Wiadomość wyedytowana przez autora: 11 września 2017, 20:36
-
Kropeczka1986 wrote:Co do in vitro Eh... jak ja sie łudziłam ze mnie to nie dotyczy... a jednak po laparo będziemy wiedzieć i rozważamy wszystkie opcje... mój maz był przeciwny ja miałam do tego neutralny stosunek... przegadaliśmy cała sobotę i zgodnie stwierdziliśmy, ze spróbujemy wszystkich opcji...No i wtedy będzie juz musiał zbadać nasienie nie ma przeproś!
Sorry ale Twój mąż do tej pory nie zbadał nasienia a Ty się wystawiasz na operację? Czy coś źle zrozumialam?
-
nick nieaktualnyAishha wrote:Sorry ale Twój mąż do tej pory nie zbadał nasienia a Ty się wystawiasz na operację? Czy coś źle zrozumialam?
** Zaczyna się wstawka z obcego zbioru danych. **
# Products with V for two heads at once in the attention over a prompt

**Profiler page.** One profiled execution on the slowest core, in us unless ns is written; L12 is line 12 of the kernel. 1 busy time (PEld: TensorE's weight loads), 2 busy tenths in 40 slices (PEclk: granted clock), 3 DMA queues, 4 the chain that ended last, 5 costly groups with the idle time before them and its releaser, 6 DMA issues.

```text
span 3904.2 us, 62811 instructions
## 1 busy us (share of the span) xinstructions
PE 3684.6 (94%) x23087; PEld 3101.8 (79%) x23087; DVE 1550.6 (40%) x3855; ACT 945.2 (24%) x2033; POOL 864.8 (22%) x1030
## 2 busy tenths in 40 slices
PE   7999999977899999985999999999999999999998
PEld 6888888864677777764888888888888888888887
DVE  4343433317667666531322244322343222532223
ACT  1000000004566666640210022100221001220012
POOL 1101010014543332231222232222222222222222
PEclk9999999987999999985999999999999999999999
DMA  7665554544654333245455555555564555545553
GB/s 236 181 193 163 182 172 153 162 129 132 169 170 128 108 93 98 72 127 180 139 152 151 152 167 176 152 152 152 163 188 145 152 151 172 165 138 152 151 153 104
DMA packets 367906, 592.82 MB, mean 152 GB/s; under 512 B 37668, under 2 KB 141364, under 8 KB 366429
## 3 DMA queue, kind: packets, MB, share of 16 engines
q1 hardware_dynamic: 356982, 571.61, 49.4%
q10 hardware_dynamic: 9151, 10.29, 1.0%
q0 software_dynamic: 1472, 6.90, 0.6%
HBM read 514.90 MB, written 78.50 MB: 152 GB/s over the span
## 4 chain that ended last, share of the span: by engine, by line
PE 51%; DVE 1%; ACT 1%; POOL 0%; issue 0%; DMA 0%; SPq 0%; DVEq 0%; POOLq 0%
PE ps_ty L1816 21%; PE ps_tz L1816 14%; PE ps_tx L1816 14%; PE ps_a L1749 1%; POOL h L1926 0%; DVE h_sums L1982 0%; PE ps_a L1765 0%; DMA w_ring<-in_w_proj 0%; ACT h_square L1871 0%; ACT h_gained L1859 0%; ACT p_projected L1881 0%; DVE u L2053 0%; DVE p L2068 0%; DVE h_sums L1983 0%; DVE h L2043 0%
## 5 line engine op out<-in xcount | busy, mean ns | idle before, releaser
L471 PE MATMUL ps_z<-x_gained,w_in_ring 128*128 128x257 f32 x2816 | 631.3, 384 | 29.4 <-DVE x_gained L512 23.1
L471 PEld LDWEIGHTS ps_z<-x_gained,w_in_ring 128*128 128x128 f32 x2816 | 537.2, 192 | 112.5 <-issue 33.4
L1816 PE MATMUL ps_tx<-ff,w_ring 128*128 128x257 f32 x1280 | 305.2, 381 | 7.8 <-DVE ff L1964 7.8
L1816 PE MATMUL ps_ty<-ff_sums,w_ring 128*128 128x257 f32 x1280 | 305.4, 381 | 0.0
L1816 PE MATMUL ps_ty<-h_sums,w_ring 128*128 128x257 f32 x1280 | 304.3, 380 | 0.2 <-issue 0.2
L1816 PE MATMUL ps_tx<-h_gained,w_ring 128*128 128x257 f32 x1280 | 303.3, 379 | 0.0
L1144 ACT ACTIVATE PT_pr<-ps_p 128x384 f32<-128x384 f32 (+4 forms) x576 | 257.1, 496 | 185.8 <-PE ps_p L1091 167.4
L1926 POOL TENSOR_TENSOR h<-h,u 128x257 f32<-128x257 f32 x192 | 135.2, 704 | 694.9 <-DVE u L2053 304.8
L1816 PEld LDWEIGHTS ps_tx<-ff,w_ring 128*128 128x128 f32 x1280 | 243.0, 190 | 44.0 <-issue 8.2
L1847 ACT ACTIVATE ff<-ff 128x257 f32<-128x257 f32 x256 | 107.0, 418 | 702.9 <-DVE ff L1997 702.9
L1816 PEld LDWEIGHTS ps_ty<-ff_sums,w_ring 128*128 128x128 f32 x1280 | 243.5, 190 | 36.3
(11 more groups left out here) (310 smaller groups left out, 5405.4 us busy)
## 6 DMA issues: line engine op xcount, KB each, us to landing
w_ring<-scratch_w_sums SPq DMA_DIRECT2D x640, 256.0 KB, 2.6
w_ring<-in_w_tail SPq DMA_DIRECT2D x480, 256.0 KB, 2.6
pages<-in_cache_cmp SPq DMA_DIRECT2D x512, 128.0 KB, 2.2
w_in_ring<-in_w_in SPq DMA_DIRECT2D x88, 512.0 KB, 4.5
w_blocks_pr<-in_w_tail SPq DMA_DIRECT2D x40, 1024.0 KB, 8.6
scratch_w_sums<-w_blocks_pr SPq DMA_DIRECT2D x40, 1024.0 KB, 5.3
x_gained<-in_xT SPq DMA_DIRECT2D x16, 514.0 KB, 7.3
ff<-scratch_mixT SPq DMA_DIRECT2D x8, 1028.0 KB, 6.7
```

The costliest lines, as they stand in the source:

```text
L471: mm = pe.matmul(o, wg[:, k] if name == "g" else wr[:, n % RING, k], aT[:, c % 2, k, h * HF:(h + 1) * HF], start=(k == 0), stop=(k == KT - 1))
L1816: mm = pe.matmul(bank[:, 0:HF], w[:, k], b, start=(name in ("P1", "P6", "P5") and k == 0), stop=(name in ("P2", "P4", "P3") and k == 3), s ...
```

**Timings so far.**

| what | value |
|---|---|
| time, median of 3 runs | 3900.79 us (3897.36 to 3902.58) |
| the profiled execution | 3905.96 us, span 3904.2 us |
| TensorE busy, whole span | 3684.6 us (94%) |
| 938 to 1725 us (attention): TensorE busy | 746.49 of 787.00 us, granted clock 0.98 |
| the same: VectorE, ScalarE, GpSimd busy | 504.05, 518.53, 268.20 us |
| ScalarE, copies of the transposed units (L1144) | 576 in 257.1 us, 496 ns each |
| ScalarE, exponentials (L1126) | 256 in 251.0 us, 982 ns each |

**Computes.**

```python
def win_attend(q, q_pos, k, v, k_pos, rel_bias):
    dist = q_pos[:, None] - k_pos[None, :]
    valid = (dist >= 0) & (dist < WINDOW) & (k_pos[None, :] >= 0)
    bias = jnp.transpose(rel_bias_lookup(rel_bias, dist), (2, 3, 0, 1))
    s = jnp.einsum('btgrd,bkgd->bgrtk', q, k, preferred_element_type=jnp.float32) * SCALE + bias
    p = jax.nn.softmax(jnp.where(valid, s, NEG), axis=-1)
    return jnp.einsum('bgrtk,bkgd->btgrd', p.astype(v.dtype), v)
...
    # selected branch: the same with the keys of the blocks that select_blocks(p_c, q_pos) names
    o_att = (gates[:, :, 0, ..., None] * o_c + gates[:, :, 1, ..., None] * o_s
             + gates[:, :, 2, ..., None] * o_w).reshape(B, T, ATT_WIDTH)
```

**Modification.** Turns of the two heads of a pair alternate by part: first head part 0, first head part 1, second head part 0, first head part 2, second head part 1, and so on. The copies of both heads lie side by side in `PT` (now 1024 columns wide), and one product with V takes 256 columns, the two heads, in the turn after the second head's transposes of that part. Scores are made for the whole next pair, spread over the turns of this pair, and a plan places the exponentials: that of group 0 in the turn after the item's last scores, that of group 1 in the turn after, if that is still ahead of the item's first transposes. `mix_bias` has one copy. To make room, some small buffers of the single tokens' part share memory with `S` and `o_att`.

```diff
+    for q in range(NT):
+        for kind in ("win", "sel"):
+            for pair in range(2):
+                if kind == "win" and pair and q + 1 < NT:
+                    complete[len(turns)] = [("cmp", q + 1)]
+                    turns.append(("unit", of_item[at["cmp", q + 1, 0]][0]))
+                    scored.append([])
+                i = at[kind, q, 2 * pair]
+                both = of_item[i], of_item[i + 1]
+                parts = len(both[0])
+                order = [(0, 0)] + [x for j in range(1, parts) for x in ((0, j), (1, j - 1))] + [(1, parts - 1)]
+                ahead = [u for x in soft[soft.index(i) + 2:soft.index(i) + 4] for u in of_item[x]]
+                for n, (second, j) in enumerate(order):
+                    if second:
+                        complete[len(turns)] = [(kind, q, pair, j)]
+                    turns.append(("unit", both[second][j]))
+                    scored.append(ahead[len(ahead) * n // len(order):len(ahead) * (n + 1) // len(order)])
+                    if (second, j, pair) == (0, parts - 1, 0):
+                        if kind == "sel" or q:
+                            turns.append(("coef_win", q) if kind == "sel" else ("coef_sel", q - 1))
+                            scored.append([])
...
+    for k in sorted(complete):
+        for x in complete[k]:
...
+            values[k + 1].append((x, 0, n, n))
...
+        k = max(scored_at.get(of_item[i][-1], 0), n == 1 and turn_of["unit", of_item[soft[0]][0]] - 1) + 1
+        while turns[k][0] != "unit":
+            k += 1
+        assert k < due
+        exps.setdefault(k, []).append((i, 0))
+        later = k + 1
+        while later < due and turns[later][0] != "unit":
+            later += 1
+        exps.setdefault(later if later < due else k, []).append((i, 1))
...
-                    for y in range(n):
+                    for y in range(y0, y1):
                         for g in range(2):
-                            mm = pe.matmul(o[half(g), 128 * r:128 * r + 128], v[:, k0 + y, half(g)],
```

Sarrra na fb w grupie Mthfr polecali też na mutację chlorofil (chlorella i inne pochodne). Kurczę ja początkiem roku przez 3 miesiące go piłam, nie miałam wtedy jednak odpowiednich supli ani Acardu. Piję go na nowo, jeśli chcesz mogę zapodać link lub napisać na prv -
nick nieaktualnySarrrra wrote:Zapodaj link co to chlorella? Ja już tyle biorę tabsow że mam wrażenie że mój organizm nic już nie przyjmie.
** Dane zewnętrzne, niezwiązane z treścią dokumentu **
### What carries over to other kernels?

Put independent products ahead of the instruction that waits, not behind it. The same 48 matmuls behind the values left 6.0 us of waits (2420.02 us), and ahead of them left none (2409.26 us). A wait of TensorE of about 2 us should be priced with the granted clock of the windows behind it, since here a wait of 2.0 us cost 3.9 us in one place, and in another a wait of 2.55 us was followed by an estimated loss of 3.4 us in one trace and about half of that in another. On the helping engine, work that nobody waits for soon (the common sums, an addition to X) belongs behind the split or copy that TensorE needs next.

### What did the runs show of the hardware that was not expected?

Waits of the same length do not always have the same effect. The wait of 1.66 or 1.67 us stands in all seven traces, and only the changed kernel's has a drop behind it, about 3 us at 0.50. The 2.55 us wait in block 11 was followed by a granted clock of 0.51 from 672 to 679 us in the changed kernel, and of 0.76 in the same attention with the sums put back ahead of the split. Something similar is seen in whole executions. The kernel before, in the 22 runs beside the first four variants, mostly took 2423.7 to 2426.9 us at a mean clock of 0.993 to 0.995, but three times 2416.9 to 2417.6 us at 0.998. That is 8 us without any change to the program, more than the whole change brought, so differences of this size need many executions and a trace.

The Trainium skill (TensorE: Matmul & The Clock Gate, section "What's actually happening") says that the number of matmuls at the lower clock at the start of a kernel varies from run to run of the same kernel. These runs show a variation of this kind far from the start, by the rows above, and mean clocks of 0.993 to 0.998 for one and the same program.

Firma jest z okolic Krakowa, kupowałam to przez koleżankę, ale można normalnie kurierem zamówić. Smakuje miętowo Pijesz 2x dziennie po pół kieliszka -
Selina wrote:To algi a chlorofil zawarty jest w roślinach zielonych, które są korzystne dla oczyszczenia organizmu z toksyn, metali ciezkich i poprawiaja stan krwi. Także tutaj akurat nie przesadzimy, bo nasze wątroby nam za to chyba podziękują http://www.duochlorofil.pl/
Firma jest z okolic Krakowa, kupowałam to przez koleżankę, ale można normalnie kurierem zamówić. Smakuje miętowo Pijesz 2x dziennie po pół kieliszka -
Kropeczka1986 wrote:Dobrze zrozumiałyscie niestety
Nie gniewaj się że to powiem ale wychodzi na to, że to tylko Ty sie starasz o dziecko i się angażujesz. Chyba nie tak ma wyglądać małżeństwo.
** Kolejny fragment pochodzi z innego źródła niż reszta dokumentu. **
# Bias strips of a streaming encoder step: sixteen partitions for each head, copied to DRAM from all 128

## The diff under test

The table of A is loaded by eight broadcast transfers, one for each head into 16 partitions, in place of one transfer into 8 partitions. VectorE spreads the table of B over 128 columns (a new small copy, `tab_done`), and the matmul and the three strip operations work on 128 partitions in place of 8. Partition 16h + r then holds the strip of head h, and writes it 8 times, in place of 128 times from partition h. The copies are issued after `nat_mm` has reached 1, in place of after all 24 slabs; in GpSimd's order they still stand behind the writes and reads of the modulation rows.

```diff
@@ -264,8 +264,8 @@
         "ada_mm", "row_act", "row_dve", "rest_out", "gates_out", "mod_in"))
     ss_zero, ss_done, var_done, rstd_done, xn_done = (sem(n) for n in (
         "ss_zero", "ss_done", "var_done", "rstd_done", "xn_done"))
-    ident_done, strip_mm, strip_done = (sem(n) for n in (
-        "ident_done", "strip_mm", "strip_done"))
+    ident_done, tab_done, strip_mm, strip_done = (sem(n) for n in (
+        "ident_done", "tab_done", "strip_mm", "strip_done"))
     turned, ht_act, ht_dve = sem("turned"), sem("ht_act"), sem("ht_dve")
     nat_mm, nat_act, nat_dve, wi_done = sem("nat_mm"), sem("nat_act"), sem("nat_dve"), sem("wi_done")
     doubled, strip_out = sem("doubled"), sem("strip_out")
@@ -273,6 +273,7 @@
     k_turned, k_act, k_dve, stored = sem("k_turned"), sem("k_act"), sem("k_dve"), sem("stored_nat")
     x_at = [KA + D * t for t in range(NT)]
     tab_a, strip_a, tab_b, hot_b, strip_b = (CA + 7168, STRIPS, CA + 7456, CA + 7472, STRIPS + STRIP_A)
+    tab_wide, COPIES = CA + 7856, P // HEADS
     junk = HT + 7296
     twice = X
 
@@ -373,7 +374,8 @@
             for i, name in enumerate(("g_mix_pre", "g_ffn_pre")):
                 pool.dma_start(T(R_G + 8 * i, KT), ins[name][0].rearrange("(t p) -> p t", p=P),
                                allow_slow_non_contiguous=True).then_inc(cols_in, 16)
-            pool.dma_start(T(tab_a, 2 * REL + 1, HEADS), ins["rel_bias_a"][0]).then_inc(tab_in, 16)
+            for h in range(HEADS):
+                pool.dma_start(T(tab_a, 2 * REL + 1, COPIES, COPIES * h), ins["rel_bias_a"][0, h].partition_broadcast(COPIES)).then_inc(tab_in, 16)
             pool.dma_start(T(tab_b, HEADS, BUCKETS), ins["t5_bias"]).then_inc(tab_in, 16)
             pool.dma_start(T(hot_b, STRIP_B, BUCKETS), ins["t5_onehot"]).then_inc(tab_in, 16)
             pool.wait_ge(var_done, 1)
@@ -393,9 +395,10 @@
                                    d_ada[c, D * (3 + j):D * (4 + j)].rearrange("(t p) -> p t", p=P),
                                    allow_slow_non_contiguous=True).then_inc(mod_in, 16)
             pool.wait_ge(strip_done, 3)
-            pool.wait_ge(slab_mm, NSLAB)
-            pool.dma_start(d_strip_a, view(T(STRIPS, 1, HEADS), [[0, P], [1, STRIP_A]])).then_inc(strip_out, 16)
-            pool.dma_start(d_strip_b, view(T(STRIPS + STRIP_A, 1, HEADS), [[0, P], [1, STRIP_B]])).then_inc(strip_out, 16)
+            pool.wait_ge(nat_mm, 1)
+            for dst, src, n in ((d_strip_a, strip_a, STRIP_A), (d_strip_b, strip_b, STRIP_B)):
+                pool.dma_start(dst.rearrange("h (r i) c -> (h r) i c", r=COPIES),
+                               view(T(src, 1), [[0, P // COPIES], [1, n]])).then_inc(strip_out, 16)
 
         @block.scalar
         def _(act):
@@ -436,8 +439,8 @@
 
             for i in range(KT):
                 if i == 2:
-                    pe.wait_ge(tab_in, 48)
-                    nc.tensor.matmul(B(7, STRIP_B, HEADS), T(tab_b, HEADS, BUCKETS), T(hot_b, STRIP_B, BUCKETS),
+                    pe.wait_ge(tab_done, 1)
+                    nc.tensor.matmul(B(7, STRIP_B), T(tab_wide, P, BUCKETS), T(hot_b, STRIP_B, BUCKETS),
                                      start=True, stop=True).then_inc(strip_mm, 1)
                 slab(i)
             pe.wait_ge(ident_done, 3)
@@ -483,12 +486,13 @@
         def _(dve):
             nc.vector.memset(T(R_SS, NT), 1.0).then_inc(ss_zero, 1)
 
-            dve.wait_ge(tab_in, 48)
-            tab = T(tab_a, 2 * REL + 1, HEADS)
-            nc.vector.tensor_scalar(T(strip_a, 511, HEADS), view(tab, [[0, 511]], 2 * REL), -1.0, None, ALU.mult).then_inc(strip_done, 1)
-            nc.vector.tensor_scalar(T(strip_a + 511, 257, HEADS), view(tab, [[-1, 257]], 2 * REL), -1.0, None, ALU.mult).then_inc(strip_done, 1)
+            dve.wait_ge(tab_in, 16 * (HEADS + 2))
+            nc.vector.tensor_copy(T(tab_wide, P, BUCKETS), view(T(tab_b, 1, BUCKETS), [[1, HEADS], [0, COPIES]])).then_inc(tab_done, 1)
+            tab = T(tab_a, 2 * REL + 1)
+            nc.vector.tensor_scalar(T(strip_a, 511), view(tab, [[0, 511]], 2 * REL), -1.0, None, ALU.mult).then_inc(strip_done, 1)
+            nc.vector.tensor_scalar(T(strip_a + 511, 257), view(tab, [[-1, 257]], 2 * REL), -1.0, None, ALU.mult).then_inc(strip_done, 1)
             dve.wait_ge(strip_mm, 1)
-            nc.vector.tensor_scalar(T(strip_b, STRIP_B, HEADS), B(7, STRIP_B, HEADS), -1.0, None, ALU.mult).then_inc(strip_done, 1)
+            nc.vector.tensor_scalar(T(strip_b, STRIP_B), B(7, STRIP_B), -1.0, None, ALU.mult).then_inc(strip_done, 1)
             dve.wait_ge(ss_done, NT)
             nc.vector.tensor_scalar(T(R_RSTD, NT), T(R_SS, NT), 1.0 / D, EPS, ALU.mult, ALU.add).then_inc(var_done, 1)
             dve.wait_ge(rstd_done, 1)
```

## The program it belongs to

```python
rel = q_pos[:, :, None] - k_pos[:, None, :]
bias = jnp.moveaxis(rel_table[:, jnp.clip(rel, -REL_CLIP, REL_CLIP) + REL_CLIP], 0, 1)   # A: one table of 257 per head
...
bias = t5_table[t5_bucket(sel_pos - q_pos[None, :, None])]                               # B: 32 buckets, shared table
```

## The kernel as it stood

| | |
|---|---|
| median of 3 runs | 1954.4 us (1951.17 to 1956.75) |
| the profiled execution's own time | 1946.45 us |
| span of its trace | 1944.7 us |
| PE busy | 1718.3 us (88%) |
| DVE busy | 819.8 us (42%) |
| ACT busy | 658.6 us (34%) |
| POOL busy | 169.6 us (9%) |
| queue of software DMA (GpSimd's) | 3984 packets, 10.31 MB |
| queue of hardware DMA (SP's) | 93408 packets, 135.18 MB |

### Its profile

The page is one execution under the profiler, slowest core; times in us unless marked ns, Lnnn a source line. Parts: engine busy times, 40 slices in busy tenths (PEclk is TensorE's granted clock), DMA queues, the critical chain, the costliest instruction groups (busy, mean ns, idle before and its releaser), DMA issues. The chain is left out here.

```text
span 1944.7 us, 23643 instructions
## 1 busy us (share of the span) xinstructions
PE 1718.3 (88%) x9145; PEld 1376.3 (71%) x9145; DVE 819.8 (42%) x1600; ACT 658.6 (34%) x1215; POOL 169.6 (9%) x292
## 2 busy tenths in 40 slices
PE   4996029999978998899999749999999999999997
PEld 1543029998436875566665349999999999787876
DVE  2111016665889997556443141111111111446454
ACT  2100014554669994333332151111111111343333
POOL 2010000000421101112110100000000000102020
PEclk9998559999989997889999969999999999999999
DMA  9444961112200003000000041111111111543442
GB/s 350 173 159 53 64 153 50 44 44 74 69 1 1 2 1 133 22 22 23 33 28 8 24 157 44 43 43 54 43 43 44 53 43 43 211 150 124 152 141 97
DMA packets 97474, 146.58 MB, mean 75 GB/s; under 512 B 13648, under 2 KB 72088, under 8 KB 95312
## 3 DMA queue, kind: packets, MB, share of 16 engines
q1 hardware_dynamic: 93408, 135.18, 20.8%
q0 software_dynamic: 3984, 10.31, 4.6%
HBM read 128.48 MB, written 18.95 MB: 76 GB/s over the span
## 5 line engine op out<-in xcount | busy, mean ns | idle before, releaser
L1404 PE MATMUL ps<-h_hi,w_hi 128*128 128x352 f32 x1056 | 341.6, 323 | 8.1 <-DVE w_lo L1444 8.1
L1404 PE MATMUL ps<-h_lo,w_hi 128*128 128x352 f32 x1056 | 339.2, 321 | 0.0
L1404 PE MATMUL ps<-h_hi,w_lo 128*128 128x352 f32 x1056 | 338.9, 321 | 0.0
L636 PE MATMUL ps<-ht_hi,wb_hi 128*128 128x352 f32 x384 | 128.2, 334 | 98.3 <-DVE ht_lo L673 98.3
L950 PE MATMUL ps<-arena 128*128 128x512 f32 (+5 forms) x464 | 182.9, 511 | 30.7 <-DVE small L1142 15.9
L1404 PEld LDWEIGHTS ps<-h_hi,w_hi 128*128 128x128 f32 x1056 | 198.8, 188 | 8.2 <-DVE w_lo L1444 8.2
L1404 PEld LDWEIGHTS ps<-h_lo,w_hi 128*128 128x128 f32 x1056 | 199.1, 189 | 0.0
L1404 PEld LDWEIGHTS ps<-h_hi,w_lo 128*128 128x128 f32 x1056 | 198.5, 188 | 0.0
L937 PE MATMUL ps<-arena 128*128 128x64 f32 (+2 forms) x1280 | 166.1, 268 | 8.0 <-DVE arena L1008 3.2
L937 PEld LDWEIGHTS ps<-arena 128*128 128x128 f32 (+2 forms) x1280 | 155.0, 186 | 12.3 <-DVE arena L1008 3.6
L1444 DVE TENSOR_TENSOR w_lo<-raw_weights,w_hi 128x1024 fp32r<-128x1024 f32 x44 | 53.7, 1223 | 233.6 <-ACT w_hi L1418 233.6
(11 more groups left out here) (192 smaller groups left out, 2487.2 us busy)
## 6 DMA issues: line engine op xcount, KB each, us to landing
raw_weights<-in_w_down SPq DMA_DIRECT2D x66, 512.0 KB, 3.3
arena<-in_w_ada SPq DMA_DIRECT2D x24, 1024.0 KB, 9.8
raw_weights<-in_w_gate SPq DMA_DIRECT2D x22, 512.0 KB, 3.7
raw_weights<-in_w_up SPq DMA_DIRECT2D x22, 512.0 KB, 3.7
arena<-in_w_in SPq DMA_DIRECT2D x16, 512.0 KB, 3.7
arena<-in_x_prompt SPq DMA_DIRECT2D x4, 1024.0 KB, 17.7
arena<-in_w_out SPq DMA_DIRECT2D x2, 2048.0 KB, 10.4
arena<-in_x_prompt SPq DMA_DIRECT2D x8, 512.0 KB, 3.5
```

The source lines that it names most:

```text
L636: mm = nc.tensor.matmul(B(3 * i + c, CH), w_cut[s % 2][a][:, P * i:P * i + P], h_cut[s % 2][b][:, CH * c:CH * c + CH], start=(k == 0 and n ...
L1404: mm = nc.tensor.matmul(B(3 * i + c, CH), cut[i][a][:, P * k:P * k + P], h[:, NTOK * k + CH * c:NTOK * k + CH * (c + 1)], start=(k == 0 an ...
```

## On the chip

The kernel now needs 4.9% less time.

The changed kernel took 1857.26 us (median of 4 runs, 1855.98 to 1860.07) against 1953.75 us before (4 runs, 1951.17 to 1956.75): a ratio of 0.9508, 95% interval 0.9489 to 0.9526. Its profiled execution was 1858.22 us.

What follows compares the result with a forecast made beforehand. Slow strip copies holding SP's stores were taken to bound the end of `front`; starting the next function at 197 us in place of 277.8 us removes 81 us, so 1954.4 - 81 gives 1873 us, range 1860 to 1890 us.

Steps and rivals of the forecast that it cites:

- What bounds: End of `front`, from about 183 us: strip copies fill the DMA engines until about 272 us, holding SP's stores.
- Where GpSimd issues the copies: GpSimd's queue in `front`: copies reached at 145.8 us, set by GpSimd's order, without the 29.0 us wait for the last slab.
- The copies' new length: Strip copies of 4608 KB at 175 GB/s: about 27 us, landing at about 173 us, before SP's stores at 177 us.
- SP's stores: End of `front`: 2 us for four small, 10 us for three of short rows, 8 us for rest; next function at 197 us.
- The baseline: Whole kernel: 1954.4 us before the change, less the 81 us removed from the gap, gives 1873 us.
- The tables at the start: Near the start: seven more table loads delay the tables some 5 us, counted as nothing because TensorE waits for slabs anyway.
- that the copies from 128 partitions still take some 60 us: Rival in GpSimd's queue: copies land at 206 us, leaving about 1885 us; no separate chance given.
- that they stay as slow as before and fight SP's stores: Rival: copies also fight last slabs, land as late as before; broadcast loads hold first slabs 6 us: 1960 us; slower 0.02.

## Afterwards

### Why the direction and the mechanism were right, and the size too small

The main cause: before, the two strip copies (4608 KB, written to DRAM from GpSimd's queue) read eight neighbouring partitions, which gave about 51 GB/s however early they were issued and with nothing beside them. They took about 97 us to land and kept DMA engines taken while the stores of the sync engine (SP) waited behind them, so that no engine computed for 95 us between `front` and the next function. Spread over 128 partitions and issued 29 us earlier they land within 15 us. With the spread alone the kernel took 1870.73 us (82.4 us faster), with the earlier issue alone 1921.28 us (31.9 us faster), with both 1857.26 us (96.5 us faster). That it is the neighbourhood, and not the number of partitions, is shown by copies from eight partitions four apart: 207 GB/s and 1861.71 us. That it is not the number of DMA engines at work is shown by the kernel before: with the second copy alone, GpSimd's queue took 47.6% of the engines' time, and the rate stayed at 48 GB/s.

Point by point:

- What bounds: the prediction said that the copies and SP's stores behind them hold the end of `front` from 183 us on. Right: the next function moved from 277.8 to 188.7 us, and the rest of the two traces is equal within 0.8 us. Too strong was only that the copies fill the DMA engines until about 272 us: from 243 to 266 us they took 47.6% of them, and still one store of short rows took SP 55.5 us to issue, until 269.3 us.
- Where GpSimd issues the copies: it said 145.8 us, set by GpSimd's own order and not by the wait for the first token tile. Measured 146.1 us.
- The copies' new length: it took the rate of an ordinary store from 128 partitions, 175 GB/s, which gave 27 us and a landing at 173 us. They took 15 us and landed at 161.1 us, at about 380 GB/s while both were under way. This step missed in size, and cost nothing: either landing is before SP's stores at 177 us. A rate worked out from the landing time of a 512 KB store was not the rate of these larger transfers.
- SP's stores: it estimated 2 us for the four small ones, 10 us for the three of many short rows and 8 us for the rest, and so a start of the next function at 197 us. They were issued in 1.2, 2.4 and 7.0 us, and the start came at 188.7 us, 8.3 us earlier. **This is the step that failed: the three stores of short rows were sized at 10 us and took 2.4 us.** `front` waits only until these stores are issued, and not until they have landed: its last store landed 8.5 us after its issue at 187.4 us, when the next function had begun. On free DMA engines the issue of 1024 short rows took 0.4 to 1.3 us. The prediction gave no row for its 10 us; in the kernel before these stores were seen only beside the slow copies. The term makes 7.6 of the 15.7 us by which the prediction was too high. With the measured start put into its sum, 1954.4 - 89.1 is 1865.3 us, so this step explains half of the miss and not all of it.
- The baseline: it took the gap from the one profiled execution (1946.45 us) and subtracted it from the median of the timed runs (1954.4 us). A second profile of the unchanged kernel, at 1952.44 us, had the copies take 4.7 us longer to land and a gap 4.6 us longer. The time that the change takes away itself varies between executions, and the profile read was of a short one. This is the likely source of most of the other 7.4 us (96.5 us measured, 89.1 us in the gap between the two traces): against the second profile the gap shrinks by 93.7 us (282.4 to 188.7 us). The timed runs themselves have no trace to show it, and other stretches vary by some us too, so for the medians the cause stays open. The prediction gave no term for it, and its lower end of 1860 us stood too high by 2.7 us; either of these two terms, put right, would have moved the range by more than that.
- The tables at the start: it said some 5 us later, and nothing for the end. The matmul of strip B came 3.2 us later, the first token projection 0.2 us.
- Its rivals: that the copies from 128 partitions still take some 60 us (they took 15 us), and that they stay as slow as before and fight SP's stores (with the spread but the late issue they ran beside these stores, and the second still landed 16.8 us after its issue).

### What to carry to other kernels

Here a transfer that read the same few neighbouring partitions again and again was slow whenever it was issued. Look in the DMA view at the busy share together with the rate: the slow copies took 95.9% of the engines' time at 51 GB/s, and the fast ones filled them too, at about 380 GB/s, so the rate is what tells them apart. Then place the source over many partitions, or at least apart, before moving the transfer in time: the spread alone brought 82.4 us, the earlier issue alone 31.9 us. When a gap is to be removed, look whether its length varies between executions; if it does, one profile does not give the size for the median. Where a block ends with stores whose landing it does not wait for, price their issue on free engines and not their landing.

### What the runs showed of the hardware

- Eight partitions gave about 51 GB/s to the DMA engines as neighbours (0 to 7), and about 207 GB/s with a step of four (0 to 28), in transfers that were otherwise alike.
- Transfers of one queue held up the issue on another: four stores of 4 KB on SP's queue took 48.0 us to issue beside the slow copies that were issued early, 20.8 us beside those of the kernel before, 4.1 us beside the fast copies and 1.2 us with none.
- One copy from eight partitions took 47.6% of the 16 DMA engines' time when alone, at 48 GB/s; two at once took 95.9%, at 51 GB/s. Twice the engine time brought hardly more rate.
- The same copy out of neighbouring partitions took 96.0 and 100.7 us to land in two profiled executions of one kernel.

Nie rozumiem takiej sytuacji kiedy faceci są egoistami i się niby czegoś boją idąc na badanie. Tylko ze my idąc na laparoskopie dochodzimy do siebie minimum miesiąc, dajemy sobie ciąć brzuch, narażamy się się na syf z narkozy, komplikacje i wiele innych. latamy po lekarzach, rozwalamy przed nimi nogi, macają cycki, zaglądają wszędzie...a jaka w takim razie jest rola faceta, partnera, męża?
Wybacz Kropka, ale ja bym w takim przypadku nie poszła na operacje. Pogadaj z mężem i powiedz ze zrobiłaś już wystarczająco dużo i pora na jego krok...ehhh brak słow.